Panza Francesco, Seripa Davide, Solfrizzi Vincenzo, Imbimbo Bruno P, Lozupone Madia, Leo Antonio, Sardone Rodolfo, Gagliardi Gaetano, Lofano Lucia, Creanza Bianca C, Bisceglia Paola, Daniele Antonio, Bellomo Antonello, Greco Antonio, Logroscino Giancarlo
a Unit of Neurodegenerative Disease, Department of Basic Medicine Sciences, Neuroscience, and Sense Organs , University of Bari 'Aldo Moro' , Bari , Italy.
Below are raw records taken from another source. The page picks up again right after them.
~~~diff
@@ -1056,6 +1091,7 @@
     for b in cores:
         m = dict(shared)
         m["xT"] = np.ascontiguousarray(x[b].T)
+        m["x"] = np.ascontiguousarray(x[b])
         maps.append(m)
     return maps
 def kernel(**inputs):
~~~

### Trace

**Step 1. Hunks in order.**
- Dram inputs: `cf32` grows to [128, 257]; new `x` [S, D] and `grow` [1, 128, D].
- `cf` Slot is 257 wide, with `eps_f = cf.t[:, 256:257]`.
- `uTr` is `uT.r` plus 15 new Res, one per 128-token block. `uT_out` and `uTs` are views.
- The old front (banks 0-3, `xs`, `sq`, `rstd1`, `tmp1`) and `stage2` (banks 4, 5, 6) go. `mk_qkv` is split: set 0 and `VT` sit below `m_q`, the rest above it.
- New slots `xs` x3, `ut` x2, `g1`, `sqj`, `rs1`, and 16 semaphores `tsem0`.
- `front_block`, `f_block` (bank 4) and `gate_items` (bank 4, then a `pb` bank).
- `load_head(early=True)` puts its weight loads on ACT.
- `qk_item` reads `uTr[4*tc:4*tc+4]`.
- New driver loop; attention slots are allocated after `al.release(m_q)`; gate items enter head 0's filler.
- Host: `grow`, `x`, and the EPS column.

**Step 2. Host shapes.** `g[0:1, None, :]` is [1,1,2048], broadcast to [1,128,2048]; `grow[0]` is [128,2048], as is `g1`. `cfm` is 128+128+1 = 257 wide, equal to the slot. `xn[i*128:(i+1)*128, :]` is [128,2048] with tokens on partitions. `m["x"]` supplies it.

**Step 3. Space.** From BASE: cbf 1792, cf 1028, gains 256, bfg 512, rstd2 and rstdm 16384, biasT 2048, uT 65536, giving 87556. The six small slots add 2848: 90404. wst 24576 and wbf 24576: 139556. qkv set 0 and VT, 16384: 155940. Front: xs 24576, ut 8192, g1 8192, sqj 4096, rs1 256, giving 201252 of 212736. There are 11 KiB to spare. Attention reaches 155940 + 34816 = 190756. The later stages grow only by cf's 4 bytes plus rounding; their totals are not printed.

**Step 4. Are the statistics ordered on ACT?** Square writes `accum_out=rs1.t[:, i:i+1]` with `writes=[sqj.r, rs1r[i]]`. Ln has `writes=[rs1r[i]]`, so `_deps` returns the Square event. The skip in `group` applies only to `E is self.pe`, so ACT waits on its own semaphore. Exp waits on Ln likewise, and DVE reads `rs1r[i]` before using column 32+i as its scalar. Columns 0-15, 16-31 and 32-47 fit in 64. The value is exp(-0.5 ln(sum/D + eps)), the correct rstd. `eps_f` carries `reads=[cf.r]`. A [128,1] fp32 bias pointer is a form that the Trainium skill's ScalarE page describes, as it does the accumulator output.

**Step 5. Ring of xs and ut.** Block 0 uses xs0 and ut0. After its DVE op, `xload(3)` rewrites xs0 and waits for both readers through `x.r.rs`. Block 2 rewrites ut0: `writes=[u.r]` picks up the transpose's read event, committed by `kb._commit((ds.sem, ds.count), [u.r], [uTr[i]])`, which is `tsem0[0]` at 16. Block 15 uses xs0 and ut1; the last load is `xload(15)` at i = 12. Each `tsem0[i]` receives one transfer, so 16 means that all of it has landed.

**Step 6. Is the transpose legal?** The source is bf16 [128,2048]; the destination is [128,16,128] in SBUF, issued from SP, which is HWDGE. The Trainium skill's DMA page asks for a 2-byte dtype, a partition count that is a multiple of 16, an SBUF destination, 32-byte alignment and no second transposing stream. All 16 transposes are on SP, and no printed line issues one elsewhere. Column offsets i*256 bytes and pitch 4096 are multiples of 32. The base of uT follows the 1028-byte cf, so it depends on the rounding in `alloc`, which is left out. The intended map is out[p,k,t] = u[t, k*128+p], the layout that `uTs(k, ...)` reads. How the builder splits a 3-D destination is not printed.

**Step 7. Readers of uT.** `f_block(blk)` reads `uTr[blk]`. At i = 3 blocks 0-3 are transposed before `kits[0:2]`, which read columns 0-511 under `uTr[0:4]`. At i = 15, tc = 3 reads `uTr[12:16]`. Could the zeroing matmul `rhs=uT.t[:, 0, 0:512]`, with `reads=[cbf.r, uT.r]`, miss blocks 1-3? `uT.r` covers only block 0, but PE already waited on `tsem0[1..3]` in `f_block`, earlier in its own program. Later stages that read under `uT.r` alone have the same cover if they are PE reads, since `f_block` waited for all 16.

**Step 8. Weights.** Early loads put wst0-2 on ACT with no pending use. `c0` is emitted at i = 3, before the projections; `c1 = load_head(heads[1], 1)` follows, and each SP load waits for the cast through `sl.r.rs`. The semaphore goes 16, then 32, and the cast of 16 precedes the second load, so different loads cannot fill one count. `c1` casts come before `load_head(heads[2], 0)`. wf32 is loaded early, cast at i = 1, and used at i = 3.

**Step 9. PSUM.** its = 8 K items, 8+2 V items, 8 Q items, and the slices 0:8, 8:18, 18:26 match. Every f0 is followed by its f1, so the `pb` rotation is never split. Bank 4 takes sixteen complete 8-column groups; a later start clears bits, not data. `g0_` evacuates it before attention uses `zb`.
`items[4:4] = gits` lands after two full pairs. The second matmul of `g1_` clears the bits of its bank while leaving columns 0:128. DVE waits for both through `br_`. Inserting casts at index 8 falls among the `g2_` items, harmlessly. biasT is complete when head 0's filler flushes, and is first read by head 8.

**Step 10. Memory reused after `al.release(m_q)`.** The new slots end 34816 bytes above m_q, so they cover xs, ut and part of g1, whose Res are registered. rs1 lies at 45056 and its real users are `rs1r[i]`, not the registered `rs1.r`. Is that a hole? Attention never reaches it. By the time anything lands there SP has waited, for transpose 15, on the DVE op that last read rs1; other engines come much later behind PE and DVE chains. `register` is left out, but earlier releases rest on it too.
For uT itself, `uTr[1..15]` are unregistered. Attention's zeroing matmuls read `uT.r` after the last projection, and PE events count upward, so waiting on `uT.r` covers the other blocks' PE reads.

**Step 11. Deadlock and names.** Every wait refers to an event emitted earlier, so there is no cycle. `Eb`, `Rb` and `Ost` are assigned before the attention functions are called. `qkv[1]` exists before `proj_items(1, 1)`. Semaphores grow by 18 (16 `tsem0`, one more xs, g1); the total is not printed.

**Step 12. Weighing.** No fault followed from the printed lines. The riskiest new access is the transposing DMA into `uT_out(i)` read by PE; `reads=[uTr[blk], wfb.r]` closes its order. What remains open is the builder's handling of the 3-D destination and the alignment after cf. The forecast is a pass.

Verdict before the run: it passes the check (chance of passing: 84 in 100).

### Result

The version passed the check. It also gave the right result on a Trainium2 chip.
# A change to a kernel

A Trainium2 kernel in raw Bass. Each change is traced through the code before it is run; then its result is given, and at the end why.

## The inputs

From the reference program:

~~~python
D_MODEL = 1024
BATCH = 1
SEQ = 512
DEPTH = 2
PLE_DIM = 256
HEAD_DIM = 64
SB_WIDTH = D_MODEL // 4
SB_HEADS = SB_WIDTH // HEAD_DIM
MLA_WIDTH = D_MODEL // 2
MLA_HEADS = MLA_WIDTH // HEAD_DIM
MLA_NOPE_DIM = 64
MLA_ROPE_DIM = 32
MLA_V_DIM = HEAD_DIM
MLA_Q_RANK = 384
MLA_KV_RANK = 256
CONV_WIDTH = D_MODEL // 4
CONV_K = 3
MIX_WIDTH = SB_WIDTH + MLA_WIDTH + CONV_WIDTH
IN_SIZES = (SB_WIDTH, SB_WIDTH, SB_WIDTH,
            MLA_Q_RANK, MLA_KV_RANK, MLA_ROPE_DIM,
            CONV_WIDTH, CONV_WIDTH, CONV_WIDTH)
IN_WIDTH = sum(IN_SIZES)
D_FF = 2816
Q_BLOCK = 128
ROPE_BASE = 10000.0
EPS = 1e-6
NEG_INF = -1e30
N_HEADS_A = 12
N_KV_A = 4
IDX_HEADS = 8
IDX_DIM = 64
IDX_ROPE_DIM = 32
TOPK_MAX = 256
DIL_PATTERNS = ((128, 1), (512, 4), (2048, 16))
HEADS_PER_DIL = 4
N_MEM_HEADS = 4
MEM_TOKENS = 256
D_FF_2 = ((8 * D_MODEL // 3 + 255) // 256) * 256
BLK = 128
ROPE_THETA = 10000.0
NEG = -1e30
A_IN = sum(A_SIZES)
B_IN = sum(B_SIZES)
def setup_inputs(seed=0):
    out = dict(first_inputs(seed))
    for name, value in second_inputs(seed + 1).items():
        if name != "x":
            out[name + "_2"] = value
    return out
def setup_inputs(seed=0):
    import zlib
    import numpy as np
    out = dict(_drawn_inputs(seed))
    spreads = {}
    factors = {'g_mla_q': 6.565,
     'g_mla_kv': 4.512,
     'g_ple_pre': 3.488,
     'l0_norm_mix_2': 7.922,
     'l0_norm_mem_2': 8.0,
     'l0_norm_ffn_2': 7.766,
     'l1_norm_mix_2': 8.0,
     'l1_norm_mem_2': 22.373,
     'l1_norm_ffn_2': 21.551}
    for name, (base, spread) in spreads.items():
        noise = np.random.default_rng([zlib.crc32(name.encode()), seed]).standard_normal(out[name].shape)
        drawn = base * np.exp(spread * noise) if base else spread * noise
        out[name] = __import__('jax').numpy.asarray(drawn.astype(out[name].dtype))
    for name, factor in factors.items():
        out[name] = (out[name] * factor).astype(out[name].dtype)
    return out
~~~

b Unit of Neurodegenerative Disease, Department of Clinical Research in Neurology , University of Bari 'Aldo Moro' at 'Pia Fondazione Card. G. Panico' , Lecce , Italy.
Expert Opin Emerg Drugs. 2016 Dec;21(4):377-391. doi: 10.1080/14728214.2016.1241232. Epub 2016 Oct 6.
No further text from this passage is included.